4. Should there be a length cutoff for licenses, such that we do not
   include in /usr/share/common-licenses any license shorter than some
   number of lines or bytes?  The justification would be that telling
   people to go look elsewhere for the license has some inherent overhead
   and annoyance when they discover that the license is all of ten lines
   and could have just been included in the copyright file.

5. Should we exclude licenses that contain text that all or most users of
   the license customize when they use it?  For example, the existing
   /usr/share/common-licenses/BSD contains the clause:

  3. Neither the name of the University nor the names of its
 contributors may be used to endorse or promote products derived
 from this software without specific prior written permission.

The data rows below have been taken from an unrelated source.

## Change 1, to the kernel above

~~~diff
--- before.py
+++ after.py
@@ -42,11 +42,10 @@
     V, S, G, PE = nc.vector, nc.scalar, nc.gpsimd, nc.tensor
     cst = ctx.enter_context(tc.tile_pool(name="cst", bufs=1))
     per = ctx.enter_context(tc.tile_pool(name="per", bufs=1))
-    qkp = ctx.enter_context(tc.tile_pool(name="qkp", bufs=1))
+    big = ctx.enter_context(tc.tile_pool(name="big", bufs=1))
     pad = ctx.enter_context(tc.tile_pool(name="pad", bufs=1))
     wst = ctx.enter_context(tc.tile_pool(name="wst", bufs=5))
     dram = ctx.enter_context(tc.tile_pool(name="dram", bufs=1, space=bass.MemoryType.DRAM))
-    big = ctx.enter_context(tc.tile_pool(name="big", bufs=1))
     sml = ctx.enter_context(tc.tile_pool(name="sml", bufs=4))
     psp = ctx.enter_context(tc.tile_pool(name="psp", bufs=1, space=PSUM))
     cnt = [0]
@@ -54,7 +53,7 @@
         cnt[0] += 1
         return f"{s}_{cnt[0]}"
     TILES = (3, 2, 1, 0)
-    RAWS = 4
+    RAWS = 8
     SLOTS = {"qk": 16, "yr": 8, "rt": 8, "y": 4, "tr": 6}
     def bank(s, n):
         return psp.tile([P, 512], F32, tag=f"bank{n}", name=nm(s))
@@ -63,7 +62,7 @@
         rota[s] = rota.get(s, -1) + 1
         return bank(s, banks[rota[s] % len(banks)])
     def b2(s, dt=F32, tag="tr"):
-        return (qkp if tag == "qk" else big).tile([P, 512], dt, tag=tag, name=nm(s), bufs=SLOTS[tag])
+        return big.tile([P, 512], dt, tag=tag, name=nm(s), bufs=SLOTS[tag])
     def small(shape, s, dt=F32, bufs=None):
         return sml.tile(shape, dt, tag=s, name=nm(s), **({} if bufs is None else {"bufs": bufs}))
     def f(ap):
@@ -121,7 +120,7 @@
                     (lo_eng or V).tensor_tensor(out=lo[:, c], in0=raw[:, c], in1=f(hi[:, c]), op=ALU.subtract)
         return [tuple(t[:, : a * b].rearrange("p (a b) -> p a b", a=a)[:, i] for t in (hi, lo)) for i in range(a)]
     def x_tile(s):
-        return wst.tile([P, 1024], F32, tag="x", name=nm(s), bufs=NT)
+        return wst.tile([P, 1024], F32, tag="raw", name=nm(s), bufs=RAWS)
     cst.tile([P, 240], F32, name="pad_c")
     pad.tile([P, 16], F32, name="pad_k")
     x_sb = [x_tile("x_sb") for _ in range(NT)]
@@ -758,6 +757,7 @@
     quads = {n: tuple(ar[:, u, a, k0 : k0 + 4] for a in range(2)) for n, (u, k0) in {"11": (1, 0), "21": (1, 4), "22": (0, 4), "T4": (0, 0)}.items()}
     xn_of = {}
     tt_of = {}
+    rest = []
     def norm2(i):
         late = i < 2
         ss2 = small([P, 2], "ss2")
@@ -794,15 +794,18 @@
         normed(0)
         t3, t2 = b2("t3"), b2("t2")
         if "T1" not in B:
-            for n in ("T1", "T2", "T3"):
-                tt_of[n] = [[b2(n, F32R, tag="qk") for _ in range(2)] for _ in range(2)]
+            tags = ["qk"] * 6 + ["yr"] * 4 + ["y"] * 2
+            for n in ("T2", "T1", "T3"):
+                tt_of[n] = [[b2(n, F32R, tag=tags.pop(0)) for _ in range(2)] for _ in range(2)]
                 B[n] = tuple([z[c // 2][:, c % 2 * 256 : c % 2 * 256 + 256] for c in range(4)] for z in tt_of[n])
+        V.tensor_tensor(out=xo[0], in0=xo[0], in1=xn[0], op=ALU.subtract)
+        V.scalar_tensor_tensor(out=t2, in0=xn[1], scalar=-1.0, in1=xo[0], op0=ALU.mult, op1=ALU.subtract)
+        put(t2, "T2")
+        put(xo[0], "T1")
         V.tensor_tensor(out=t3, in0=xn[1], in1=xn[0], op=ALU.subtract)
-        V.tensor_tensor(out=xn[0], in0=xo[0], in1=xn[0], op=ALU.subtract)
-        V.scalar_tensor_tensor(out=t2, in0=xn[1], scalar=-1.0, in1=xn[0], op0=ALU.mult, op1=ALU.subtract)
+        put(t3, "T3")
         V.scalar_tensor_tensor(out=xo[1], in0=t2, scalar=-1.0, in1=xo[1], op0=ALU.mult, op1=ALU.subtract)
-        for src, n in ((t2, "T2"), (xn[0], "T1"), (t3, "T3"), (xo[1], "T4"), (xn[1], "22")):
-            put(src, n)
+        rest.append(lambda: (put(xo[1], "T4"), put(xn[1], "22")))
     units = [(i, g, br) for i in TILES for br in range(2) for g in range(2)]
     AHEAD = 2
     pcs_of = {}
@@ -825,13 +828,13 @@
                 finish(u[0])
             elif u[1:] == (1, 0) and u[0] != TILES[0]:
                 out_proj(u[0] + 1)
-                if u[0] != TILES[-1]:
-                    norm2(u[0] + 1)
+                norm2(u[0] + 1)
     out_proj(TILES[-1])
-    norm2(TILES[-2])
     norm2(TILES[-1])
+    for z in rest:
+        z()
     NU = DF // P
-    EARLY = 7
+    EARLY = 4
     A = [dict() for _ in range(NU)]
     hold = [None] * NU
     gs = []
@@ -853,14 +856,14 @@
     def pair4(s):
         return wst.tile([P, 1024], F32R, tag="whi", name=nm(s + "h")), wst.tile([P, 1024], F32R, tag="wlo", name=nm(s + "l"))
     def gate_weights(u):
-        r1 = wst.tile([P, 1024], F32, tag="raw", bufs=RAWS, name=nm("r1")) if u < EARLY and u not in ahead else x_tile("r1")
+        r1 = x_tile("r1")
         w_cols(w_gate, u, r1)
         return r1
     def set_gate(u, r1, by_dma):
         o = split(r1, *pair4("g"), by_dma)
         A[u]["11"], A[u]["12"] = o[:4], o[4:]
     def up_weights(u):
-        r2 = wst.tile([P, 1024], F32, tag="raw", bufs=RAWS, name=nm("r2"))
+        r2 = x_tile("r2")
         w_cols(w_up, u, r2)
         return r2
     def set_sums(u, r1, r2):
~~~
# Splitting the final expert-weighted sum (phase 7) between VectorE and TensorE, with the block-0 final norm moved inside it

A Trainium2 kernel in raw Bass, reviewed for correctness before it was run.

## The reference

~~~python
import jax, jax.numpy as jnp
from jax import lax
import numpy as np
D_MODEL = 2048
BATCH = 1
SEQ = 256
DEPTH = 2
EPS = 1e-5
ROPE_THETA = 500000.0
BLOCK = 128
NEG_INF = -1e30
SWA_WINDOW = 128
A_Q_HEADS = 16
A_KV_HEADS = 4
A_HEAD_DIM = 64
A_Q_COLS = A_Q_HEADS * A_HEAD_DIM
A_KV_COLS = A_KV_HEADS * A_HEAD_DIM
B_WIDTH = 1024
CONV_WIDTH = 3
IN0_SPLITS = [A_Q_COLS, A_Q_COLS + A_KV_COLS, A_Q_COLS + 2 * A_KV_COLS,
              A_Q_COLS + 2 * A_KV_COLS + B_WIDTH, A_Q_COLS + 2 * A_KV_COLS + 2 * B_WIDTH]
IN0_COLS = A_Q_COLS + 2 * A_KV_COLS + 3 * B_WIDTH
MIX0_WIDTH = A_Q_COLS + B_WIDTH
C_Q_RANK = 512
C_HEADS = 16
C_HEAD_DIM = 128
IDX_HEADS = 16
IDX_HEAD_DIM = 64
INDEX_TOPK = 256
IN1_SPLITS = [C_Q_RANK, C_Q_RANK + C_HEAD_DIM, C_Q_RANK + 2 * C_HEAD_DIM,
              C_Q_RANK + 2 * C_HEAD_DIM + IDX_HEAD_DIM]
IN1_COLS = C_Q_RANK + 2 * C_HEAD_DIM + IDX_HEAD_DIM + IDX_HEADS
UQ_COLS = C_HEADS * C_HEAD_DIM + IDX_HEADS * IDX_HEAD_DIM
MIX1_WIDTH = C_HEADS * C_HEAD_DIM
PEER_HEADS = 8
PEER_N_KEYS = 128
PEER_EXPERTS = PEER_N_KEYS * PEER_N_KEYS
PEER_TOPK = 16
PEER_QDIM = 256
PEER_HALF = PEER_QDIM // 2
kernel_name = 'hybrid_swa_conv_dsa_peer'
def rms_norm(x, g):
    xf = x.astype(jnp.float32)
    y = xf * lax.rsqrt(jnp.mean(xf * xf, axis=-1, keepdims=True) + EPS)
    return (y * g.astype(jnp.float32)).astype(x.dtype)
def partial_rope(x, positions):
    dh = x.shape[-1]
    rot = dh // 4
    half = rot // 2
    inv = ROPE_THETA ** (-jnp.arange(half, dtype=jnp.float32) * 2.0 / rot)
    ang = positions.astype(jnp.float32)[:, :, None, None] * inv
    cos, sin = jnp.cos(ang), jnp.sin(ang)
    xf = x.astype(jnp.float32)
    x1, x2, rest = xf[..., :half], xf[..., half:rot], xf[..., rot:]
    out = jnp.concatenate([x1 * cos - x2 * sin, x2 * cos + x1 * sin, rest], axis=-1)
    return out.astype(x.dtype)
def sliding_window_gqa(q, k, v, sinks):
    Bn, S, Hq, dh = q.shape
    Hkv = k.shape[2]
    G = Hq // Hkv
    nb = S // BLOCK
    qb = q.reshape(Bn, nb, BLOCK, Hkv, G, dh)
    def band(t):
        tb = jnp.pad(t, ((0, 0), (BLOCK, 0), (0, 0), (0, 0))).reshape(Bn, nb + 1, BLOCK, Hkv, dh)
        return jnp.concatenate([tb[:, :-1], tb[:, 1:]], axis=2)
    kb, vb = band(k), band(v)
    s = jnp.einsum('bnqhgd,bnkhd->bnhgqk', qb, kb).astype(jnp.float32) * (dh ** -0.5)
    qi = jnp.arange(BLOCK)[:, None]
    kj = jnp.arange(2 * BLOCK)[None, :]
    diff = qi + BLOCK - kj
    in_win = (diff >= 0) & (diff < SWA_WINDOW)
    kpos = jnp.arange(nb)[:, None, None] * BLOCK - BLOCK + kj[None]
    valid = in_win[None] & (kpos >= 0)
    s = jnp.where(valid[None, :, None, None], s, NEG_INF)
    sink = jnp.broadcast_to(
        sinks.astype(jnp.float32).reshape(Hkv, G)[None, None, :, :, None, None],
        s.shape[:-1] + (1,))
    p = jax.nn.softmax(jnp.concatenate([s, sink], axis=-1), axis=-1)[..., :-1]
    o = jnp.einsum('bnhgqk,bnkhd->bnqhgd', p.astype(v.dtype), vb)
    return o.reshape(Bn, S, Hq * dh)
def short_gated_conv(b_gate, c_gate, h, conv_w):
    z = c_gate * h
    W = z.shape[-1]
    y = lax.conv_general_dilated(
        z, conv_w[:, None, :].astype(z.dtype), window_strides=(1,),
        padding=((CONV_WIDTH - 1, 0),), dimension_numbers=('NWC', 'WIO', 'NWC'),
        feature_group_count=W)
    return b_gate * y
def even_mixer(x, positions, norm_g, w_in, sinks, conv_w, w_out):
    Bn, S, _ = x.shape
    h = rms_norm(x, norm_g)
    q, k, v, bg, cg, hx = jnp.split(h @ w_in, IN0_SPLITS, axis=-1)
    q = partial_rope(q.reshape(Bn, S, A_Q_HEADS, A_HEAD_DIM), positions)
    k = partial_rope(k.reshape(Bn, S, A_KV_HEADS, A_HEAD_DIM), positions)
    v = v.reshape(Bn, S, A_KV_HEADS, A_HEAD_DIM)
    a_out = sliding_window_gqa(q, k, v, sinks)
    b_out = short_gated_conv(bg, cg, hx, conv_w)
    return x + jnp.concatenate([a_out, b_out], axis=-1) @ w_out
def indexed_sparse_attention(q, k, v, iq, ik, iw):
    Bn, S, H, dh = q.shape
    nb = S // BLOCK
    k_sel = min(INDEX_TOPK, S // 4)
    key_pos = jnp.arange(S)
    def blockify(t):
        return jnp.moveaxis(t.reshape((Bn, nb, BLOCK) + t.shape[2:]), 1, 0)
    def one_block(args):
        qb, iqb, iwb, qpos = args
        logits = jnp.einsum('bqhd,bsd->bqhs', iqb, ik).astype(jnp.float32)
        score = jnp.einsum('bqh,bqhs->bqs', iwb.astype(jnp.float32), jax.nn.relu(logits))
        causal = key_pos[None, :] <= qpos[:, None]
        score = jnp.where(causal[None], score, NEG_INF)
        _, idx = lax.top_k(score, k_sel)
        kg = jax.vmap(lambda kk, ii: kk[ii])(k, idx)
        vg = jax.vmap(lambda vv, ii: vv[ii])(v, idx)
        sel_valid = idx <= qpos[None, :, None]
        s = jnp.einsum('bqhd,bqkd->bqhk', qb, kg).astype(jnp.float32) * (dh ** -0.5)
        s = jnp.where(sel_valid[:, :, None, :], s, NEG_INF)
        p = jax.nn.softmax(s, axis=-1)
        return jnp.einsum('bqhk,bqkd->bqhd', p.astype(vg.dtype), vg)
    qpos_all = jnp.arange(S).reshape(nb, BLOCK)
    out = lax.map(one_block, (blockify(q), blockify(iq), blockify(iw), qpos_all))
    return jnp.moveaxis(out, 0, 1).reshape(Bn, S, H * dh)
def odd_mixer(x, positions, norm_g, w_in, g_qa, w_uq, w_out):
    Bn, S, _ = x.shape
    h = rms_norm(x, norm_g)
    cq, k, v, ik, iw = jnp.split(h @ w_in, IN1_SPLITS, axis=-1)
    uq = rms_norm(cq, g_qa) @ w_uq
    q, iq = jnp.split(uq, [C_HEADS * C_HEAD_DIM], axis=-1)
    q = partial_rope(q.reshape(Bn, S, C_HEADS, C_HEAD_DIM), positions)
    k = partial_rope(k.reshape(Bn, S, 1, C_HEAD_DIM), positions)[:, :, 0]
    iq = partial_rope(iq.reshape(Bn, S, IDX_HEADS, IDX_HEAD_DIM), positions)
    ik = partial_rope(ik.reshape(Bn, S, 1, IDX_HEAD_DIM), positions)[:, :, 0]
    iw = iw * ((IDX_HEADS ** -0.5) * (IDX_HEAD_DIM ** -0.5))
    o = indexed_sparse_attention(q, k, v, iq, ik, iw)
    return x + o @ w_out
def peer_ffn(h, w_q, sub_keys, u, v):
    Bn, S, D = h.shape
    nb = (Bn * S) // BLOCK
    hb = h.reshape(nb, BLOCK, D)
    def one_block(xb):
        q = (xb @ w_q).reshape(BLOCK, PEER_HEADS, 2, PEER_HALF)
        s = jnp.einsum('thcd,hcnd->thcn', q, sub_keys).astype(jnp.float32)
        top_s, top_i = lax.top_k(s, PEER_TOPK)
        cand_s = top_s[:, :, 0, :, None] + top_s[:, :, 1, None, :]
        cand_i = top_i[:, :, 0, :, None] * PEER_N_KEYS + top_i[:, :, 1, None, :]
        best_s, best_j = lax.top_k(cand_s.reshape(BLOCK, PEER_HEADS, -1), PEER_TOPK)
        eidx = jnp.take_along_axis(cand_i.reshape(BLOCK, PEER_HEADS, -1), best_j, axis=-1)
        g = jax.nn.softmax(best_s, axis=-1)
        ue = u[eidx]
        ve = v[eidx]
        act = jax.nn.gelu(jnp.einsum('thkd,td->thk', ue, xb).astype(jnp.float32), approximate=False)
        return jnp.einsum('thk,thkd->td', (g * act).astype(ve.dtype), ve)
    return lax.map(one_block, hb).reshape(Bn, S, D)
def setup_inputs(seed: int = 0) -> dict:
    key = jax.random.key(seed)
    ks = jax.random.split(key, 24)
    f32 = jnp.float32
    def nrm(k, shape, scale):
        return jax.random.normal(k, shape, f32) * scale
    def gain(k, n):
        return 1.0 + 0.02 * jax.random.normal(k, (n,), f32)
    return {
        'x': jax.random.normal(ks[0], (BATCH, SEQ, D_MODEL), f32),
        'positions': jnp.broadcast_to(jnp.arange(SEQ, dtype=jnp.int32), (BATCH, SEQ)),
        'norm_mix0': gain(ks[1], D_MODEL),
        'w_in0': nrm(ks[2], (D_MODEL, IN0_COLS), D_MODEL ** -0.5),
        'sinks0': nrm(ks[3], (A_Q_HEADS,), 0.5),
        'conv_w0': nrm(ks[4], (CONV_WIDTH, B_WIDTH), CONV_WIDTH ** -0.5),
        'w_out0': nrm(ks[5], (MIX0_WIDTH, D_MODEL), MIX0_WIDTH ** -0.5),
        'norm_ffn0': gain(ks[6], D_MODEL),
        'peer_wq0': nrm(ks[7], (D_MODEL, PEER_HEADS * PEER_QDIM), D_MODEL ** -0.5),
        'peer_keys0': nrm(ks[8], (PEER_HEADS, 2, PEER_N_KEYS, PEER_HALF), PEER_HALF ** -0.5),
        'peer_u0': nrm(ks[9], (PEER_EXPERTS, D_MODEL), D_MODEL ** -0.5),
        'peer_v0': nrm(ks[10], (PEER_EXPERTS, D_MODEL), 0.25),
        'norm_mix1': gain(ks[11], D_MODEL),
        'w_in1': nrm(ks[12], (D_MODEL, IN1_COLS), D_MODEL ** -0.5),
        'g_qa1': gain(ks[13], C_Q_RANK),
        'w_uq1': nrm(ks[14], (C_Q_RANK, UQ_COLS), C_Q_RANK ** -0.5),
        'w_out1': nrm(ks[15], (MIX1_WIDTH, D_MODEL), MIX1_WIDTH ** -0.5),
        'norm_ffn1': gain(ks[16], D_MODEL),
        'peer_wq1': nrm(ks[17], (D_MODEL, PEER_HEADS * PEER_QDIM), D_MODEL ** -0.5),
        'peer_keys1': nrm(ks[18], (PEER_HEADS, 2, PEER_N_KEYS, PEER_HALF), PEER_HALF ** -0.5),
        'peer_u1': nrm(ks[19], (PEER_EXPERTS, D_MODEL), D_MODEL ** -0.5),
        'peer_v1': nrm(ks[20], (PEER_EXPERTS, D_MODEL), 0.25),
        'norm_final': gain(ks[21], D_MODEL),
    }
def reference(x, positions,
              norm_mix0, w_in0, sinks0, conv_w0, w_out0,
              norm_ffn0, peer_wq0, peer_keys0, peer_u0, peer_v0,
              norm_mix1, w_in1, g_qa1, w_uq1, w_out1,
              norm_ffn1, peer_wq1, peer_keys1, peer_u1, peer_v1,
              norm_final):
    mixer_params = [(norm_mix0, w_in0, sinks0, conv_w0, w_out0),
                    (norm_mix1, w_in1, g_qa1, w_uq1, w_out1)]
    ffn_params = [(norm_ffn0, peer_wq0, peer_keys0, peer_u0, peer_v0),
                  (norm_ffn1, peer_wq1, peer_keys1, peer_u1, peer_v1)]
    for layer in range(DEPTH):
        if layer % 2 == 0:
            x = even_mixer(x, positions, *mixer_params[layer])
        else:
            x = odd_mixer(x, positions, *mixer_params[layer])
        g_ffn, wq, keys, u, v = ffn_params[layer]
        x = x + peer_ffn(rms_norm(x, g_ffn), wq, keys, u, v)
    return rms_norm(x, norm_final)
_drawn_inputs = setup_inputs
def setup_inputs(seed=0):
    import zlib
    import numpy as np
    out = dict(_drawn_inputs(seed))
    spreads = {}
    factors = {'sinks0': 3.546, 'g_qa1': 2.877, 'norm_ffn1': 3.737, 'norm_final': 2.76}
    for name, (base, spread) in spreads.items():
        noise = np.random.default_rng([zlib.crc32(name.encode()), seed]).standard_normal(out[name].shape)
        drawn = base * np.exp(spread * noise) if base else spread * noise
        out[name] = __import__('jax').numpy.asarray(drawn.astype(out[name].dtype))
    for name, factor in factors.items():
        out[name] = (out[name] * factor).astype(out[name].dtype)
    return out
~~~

   which users of this specific license usually change to instead include
   the name of their organization, or their name, or something else.  Full
   disclosure: it will be very hard to convince me that licenses used this
   way should be included in common-licenses, since I believe it is
   technically incorrect to omit a license and point to the
   common-licenses version when the provisions of the common-licenses
   version are different in detail due to naming different people or
   requiring or prohibiting mentioning of different names as endorsements.

Here are various concerns that people have had in this area in the past.
I'm neither indicating agreement nor disagreement with any of these
points, only listing them to provoke thought about some of the things
people have raised before.

* Including long legal texts in debian/copyright, particularly if one
  wants to format them for copyright-format, is tedious and annoying and
  doesn't benefit our users in any significant way, and therefore we
  should include as many licenses as possible in common-licenses to spare
  people that work.

* common-licenses consumes disk space on every installed Debian system of
  any size, and therefore should be kept small to avoid wasting system
  resources.

* Every appproved DFSG license should be included in common-licenses so
  that it serves as a repository of licenses the project has approved.

* Including a license in common-licenses implies that the project approves
  of that license, and therefore licenses such as the LaTeX Project Public
  License 1.0, which requires renaming derived works, should not be
  included even though DFSG #4 grudgingly allows for this type of license
  term.

* All licenses explicitly mentioned in the Debian Free Software Guidelines
  should be present in common-licenses (as justification for including the
  BSD license even though the current text is specific to the Regents of
  the University of California).

In order to structure the discussion and prod people into thinking about
the implications, I will make the following straw man proposal.  This is
what I would do if the decision was entirely up to me:

Licenses will be included in common-licenses if they meet all of the
following criteria:

* The license is DFSG-free.
* Exactly the same license wording is used by all works covered by it.